TensorFlow Training and Prediction Performance

BERT, or Bidirectional Encoder Representations from Transformers, is a new method of pre-training language representations that obtains state-of-the-art results on a wide range of natural language processing tasks. Model Zoo contains links to pre-trained models, sample scripts, best practices, and step- by-step tutorials for many popular open-source machine learning models optimized by Intel to run on Intel® Xeon® Scalable processors.

We used Model Zoo to run the BERT-Large model on SQuADv1.1 datasets to compare the performance of TensorFlow with and without our optimizations. Once again, we provide a notebook (benchmark_ tensorflow_bertlarge.ipynb) to run the benchmark on the Databricks Cloud. Refer to Run Performance Comparison Benchmarks for more details.

We used Databricks Cloud Single Node with Standard_F32s_v2, Standard_F64s_v2, and Standard_F72s_v2 instance types for the TensorFlow performance evaluation. For each instance type, we compared the inference and training performance between stock TensorFlow and the Intel-optimized TensorFlow. The latter delivers 2.09x, 1.95x, and 2.18x inference performance on Databricks Runtime for ML with Standard_F32s_v2, Standard_F64s_v2, and Standard_F72s_v2 instances, respectively (Figure 2). For training, the Intel-optimized TensorFlow delivers 1.76x, 1.70x, and 1.77x training performance on Standard_F32s_v2, Standard_F64s_v2, and Standard_F72s_v2 instances, respectively (Figure 3).

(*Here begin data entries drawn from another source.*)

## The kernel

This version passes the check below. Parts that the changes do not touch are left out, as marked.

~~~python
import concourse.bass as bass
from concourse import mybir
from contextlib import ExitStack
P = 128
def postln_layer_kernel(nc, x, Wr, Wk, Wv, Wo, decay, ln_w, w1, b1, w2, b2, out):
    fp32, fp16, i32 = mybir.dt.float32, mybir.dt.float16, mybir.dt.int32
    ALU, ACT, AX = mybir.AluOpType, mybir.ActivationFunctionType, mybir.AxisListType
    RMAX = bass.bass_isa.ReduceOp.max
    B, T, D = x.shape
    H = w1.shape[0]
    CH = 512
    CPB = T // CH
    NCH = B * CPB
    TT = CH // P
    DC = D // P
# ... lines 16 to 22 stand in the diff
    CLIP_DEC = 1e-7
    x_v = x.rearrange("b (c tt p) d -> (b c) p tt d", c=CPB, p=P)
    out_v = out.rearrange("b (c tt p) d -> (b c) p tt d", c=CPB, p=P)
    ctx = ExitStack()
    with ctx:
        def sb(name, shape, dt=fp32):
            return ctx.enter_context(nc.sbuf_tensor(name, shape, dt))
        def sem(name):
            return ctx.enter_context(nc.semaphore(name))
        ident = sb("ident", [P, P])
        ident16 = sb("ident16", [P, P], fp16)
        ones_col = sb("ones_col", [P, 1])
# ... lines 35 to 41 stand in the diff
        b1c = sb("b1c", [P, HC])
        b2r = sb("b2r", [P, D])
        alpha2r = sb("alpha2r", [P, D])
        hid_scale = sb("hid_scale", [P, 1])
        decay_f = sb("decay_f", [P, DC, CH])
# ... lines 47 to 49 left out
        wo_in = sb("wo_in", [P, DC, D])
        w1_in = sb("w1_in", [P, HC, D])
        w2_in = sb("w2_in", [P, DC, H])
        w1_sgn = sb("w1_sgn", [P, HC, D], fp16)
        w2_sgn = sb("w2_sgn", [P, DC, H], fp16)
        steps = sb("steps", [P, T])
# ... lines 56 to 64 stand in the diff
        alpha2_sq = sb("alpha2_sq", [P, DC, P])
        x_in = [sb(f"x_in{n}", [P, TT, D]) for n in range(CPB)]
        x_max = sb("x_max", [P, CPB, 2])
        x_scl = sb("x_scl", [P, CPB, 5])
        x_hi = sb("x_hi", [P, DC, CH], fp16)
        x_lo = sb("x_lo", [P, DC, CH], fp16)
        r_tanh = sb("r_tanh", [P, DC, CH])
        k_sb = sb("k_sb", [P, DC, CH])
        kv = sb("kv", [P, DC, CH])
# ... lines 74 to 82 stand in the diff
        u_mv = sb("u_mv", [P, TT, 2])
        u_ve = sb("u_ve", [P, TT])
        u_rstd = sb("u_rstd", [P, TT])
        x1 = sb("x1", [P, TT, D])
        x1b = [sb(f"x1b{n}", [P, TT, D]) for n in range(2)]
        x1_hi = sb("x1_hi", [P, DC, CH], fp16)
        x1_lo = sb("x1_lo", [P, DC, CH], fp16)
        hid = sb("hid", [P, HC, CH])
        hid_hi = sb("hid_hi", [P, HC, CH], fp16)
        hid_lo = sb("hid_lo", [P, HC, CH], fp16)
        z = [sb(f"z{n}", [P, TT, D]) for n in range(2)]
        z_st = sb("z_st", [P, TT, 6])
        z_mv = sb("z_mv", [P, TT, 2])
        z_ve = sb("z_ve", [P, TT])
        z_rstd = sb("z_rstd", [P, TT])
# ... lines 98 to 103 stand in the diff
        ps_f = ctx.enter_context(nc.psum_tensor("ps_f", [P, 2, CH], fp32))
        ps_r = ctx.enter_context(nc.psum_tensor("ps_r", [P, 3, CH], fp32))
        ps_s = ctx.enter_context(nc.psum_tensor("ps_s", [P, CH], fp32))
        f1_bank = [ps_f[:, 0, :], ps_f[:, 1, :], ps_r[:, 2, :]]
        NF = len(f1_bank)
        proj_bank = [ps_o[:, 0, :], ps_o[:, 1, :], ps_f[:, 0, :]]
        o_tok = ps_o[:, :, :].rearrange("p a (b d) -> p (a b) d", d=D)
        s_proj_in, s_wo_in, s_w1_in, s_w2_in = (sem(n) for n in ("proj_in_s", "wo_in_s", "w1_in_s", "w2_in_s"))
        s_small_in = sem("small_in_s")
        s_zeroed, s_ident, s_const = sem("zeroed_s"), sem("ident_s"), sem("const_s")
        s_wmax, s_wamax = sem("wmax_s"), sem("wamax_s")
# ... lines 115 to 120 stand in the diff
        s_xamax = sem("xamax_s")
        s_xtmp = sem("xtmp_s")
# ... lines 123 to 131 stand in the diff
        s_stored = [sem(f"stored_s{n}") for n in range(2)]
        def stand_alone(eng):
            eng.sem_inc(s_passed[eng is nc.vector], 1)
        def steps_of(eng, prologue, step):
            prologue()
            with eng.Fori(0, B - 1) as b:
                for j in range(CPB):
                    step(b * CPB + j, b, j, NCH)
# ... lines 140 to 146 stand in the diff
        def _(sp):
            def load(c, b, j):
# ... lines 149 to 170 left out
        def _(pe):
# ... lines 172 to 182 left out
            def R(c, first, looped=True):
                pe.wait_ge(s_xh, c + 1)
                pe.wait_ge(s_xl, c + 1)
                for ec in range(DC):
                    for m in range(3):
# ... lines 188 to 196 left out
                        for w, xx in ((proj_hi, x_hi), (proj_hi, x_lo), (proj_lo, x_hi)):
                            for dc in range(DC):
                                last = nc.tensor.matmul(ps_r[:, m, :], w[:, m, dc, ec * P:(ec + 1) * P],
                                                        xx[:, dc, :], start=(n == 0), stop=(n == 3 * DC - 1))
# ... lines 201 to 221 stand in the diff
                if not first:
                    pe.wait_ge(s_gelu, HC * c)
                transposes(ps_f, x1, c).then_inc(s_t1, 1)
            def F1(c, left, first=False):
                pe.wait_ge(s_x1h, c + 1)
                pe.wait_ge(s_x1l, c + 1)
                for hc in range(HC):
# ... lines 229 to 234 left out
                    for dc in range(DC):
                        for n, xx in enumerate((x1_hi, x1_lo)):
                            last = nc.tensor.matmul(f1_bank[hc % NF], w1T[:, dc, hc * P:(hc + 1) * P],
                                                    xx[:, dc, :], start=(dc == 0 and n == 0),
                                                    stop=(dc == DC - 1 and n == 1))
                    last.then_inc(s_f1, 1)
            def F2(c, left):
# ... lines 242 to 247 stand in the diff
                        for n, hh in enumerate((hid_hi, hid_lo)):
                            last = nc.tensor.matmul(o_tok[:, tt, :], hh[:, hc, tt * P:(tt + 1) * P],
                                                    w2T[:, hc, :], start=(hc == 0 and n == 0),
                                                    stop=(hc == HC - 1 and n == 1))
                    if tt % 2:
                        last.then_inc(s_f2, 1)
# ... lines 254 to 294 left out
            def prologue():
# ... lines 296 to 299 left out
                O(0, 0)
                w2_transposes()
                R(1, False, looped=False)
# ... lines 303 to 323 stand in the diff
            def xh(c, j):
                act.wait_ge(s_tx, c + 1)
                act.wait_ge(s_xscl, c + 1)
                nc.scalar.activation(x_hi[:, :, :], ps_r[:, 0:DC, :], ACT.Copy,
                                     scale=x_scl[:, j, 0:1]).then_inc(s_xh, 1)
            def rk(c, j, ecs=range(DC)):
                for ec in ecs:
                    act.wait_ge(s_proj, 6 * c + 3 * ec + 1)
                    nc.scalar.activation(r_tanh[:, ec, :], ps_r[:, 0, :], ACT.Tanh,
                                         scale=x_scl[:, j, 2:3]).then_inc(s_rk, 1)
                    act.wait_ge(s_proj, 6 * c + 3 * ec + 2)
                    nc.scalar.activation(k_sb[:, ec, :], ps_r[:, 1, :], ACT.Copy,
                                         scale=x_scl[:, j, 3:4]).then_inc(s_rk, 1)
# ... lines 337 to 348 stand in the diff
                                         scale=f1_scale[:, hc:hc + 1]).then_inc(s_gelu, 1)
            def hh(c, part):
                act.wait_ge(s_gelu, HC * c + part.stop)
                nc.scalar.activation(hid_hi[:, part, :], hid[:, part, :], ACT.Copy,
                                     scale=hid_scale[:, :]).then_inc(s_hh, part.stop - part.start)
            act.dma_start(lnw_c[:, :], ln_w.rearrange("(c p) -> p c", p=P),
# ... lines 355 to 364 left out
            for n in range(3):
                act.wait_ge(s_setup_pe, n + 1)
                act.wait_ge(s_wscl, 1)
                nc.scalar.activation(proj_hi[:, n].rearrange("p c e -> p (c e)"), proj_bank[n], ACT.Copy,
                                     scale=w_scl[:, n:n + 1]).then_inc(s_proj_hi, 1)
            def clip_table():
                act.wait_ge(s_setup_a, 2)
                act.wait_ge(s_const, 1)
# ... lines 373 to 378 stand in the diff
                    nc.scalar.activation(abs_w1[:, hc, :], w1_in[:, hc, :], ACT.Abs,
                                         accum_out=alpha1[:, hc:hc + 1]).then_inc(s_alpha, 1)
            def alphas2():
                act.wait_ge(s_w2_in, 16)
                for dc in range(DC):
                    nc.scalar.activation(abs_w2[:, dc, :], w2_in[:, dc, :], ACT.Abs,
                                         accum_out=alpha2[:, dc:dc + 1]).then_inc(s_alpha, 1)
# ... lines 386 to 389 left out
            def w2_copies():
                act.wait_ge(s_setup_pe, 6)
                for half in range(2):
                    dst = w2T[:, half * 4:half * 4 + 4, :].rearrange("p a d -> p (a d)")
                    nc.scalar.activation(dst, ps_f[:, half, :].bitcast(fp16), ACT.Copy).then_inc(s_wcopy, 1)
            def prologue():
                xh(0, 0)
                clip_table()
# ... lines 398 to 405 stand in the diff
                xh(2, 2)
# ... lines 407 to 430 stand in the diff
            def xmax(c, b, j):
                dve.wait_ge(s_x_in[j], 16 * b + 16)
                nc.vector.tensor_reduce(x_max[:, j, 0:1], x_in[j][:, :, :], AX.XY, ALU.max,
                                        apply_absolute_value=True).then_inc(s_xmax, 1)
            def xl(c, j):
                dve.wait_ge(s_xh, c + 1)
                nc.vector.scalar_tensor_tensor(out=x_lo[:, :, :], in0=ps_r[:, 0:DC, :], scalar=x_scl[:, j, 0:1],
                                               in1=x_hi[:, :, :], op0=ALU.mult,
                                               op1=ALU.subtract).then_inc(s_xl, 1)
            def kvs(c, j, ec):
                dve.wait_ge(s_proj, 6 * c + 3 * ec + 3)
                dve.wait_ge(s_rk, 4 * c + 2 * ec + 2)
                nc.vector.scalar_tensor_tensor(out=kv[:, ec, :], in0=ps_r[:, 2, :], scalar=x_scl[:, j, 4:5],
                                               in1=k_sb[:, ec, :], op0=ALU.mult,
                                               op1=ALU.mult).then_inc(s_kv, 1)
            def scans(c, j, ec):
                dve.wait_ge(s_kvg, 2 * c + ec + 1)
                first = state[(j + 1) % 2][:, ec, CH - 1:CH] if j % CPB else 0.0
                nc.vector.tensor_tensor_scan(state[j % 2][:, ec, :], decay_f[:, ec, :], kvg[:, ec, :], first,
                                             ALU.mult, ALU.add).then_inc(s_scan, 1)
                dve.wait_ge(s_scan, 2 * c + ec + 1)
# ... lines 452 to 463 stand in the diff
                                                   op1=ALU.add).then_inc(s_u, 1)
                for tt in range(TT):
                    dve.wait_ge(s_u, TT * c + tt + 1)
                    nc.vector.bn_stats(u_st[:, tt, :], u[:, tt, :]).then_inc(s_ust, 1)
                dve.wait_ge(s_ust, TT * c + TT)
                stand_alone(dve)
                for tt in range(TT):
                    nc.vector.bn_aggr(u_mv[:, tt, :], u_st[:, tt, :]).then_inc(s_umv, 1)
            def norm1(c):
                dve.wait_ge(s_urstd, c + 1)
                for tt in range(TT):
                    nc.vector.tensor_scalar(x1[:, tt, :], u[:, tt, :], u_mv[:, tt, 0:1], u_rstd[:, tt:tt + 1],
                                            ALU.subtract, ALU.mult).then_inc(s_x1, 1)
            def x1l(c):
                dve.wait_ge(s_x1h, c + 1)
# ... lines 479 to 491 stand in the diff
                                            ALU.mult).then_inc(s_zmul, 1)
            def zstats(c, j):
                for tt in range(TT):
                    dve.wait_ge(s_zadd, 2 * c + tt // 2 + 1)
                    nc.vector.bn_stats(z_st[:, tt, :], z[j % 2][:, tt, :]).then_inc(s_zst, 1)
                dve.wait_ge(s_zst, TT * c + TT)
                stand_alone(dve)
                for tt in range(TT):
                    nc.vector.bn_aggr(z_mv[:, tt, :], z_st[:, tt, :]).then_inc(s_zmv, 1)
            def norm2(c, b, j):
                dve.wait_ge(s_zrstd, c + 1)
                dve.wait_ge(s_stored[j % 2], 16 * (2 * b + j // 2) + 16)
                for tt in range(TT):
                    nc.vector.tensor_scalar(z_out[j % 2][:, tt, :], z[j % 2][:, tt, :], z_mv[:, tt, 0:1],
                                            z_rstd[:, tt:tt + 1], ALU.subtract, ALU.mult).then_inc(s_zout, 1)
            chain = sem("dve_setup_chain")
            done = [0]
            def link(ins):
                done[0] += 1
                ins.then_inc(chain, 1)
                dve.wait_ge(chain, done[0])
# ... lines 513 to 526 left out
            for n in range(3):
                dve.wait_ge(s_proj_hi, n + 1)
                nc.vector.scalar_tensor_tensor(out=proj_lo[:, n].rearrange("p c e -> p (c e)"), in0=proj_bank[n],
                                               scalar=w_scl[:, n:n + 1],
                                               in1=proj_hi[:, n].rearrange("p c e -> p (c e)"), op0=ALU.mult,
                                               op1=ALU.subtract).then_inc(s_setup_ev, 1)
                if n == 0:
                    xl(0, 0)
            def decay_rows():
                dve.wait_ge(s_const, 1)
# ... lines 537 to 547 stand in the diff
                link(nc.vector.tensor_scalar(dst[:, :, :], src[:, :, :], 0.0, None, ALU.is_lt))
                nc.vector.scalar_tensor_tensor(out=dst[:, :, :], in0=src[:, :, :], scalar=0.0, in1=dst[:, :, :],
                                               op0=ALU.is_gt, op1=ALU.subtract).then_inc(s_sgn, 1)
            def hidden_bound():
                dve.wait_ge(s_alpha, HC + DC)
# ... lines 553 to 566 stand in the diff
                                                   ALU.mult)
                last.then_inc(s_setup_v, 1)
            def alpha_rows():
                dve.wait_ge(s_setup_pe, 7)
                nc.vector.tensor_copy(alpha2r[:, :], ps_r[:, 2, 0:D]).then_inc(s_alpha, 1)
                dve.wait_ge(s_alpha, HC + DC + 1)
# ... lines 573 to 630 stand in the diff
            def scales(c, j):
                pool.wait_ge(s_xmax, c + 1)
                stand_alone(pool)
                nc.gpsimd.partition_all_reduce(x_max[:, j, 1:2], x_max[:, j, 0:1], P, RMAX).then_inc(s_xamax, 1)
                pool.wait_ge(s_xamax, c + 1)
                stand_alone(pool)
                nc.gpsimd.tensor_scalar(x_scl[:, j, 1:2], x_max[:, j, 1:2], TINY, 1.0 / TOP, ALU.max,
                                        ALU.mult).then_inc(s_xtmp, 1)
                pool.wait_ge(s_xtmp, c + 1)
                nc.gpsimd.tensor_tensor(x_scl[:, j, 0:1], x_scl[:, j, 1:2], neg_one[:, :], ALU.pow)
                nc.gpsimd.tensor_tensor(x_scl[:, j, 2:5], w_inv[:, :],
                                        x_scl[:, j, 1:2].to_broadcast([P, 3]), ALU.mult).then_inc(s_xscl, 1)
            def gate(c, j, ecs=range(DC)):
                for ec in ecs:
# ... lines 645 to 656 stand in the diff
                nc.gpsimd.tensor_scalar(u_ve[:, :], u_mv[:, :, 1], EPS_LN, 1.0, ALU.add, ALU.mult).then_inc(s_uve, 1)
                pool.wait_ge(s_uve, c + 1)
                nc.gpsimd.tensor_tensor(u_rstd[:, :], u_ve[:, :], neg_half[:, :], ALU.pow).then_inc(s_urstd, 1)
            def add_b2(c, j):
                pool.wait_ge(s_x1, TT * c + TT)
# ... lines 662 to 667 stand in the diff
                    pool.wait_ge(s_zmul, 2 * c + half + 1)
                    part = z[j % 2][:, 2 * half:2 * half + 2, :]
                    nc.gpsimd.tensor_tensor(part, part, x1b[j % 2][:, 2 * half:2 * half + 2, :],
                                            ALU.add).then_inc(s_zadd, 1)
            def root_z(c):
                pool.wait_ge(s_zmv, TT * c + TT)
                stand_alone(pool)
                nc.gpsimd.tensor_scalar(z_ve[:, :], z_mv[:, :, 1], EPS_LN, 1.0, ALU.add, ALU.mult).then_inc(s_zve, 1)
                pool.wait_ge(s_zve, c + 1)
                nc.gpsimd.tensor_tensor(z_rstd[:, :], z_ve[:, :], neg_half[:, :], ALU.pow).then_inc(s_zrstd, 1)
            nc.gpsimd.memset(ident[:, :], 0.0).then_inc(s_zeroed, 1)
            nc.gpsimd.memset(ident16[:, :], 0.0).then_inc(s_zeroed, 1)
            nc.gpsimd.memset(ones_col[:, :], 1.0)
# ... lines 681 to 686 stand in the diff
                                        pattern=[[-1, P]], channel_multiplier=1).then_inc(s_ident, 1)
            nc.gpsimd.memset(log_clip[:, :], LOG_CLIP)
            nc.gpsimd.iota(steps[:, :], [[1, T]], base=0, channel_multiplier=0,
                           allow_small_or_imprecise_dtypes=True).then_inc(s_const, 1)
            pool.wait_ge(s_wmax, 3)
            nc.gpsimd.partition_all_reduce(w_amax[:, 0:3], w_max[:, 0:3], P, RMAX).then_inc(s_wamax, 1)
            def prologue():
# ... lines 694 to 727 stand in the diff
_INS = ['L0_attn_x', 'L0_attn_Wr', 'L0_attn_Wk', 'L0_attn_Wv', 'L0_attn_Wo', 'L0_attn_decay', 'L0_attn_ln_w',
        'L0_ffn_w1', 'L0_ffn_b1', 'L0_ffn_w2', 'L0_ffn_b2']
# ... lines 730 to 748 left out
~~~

Figure 2 Inference speedup of the Intel-optimized TensorFlow over the stock version

Figure 3 Training speedup of the Intel-optimized TensorFlow over the stock version

Concluding Remarks

The Intel-optimized versions of scikit-learn and TensorFlow deliver significant improvements in training and inference performance on Intel XPUs. We demonstrated that replacing the stock scikit-learn and TensorFlow included in Databricks Runtime for Machine Learning with the optimized versions can improve performance and, hence, reduce cost for customers.